I cant remember which British general it was that said that it was good that the public didn't know what a danger Churchill was to the military planning. A lot of time got lost with discussing (basically explaining why it is bogus without insulting him) his military fantasies.

Or Dardanelles and Austerlitz?
No, it is a valid observation that doesn't entirely absolve Churchill. Further, plumbing is a far cry from the chaos of war. Numerous times, the Dardanelles invasion nearly did succeed (ironic that Neidell points this out as well). At one point, only a rally by Ataturk prevented the Ottoman positions from being overrun.

Not attacking? What a joke. The problem was not attacking in a tactically sensible manner. It was the Hundred Days Offensive that finally ended the war. Lloyd George offered zero tactical insight in how to break the stalemate, and as Saul Alinsky says, "The most amoral means of all is the non-application of any means." Churchill, on the other hand, was one of the first to recognize the importance of tanks in warfare.

It is better that Churchill tried, and failed, than did nothing at all. While Lloyd George wasn't quite "doing nothing," he wasn't really offering any tactical alternatives.

If we are going to go with the highly flawed plumbing analogy, Churchill would have been an executive manager at a theoretical plumbing company, fairly far removed from supervisors in the field. Further, the type of plumbing equipment that the field techs are using would have to have never been used extensively before, and all previous plumbing knowledge would be obsolete. Lastly, we would have to add the fog of war: Historian Rory Muir comments that while war is often compared to chess, this analogy is incomplete. In order for chess to more accurately parallel war, one in three pieces (at random) either would not move as ordered (or not move at all), moves would have to be planned several turns in advance, and the player would only get an occasional glimpse at the board.

So yeah, given those circumstances, the pipes might still be leaking after a few service calls.
 
Jul 2016
9,562
USA
No, it is a valid observation that doesn't entirely absolve Churchill. Further, plumbing is a far cry from the chaos of war. Numerous times, the Dardanelles invasion nearly did succeed (ironic that Neidell points this out as well). At one point, only a rally by Ataturk prevented the Ottoman positions from being overrun.

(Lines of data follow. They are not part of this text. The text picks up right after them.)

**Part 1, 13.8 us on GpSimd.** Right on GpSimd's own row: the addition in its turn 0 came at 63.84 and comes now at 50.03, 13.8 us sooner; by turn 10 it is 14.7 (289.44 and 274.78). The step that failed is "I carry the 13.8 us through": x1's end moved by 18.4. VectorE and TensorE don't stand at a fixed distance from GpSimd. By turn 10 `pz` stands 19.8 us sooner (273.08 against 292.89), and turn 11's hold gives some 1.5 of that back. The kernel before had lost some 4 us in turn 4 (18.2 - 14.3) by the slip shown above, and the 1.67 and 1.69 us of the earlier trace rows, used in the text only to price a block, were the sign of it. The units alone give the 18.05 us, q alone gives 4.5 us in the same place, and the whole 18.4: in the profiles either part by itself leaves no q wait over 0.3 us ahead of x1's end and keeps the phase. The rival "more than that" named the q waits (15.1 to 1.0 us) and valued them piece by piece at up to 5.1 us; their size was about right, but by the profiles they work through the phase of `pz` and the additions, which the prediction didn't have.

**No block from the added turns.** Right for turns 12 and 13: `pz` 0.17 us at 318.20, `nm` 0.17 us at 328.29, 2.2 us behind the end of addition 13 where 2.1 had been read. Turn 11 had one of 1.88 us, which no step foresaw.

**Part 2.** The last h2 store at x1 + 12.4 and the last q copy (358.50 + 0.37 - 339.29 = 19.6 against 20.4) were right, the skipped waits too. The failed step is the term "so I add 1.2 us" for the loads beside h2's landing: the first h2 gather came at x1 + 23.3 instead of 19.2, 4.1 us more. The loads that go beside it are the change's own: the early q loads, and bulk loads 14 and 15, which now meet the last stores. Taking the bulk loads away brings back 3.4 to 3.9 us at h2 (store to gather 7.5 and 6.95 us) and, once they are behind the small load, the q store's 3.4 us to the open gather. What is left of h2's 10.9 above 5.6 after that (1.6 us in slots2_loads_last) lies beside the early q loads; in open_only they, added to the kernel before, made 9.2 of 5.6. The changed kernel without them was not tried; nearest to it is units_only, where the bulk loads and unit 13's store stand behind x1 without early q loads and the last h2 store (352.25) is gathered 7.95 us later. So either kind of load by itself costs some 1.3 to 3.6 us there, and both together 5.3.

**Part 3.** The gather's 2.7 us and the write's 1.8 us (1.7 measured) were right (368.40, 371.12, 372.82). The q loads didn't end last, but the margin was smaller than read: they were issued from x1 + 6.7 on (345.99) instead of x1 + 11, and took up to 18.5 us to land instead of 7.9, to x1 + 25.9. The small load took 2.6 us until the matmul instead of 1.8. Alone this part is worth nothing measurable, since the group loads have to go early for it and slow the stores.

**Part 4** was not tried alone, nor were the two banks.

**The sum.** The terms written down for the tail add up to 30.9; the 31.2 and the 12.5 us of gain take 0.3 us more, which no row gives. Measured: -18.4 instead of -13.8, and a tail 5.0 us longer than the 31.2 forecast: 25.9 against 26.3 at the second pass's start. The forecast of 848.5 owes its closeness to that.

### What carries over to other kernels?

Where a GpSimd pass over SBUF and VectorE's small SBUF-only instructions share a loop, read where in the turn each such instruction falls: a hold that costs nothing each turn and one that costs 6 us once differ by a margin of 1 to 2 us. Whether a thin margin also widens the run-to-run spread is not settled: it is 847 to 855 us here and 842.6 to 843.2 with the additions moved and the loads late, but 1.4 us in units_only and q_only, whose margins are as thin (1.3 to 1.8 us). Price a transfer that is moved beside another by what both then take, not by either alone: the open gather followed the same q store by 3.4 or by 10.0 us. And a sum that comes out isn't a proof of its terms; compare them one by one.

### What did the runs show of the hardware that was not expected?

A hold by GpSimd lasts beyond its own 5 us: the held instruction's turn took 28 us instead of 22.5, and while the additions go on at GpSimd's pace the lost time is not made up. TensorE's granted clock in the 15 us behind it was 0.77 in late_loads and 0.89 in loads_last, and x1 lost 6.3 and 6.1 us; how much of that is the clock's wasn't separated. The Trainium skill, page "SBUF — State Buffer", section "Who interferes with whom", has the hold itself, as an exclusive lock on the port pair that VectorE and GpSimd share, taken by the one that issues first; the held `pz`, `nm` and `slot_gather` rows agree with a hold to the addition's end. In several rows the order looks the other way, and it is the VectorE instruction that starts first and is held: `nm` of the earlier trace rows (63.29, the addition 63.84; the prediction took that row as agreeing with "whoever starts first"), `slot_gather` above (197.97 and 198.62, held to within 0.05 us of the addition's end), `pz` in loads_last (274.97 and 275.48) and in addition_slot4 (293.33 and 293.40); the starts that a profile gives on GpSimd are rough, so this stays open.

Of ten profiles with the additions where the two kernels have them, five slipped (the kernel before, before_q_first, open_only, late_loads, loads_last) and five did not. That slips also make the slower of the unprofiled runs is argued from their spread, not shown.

Not attacking? What a joke. The problem was not attacking in a tactically sensible manner. It was the Hundred Days Offensive that finally ended the war. Lloyd George offered zero tactical insight in how to break the stalemate, and as Saul Alinsky says, "The most amoral means of all is the non-application of any means." Churchill, on the other hand, was one of the first to recognize the importance of tanks in warfare.

It is better that Churchill tried, and failed, than did nothing at all. While Lloyd George wasn't quite "doing nothing," he wasn't really offering any tactical alternatives.

If we are going to go with the highly flawed plumbing analogy, Churchill would have been an executive manager at a theoretical plumbing company, fairly far removed from supervisors in the field. Further, the type of plumbing equipment that the field techs are using would have to have never been used extensively before, and all previous plumbing knowledge would be obsolete. Lastly, we would have to add the fog of war: Historian Rory Muir comments that while war is often compared to chess, this analogy is incomplete. In order for chess to more accurately parallel war, one in three pieces (at random) either would not move as ordered (or not move at all), moves would have to be planned several turns in advance, and the player would only get an occasional glimpse at the board.

So yeah, given those circumstances, the pipes might still be leaking after a few service calls.
Why do you keep quoting one of the most unethical politician scientists in American history?